Düşük Moleküler Ağırlıklı Heparin

Düşük molekül ağırlıklı heparin, insan vücudu tarafından daha iyi emilen ve normal heparinden daha az sıklıkta kullanım gerektiren, ameliyat sonrası veya böbrek diyalizi sırasında intravenöz kan pıhtılarının oluşumunu önlemek için antikoagülan olarak kullanılan bir heparin türüdür. Kullanımı aynı zamanda hastada kanama riskini de azaltır. Bu tip heparini içeren ilaçlardan biri de enoksaparindir.
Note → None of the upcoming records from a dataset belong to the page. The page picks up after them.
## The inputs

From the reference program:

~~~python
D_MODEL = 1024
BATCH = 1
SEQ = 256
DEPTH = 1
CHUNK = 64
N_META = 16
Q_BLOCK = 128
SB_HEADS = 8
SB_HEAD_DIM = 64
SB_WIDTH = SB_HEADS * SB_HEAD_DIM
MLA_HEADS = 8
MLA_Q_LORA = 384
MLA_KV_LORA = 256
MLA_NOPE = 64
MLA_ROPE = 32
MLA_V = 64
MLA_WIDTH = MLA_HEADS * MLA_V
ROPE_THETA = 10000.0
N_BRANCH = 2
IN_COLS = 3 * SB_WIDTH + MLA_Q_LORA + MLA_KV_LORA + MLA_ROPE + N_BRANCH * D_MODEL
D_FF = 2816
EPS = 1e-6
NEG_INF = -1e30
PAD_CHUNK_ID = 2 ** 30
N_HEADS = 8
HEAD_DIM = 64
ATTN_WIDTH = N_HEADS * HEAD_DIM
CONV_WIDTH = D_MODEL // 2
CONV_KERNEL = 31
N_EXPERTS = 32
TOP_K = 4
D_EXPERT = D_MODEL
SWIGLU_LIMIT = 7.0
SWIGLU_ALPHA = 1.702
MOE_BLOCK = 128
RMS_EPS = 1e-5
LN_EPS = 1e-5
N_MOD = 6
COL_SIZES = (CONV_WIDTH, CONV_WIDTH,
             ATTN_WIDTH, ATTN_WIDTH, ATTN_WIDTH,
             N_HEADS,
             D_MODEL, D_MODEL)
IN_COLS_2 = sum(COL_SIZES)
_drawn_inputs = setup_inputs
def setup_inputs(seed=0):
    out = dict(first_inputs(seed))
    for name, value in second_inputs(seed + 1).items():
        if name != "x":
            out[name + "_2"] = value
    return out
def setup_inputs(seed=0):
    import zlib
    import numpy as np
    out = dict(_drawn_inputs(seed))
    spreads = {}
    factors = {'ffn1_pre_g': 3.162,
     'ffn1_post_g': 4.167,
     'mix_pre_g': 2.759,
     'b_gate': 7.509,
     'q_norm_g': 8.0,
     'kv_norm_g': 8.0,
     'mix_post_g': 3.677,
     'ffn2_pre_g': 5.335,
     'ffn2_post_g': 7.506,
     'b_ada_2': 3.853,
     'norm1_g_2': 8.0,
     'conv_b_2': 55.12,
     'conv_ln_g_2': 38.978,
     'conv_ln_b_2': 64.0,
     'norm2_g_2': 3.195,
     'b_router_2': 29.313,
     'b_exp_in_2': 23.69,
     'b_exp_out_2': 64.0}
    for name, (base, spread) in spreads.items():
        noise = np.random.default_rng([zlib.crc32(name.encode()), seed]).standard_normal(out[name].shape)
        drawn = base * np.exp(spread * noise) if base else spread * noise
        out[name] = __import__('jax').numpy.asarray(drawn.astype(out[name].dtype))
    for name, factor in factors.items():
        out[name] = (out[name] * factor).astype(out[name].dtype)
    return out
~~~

Düşük molekül ağırlıklı heparin, düzenli heparin moleküllerinin kontrollü kimyasal veya enzimatik parçalanmasıyla üretilir. Fraksiyone olmayan heparin ile karşılaştırıldığında, daha öngörülebilir bir antikoagülan etkiye sahiptir, daha düşük hemorajik komplikasyon ve trombositopeni insidansına sahiptir.

Düşük moleküler ağırlıklı heparin, derin ven trombozu ve pulmoner emboli, akut koroner sendromun önlenmesi ve tedavisi için ve ayrıca ekstrakorporeal dolaşım ve hemodiyalizde antikoagülan olarak reçete edilir.



Düşük molekül ağırlıklı heparin (LMWH), vücut tarafından daha kolay emilen ve ameliyat sonrası veya hemodiyaliz sırasında intravenöz trombozu önlemek için kullanılan normal heparinlere göre daha az kullanım gerektiren bir heparin türüdür.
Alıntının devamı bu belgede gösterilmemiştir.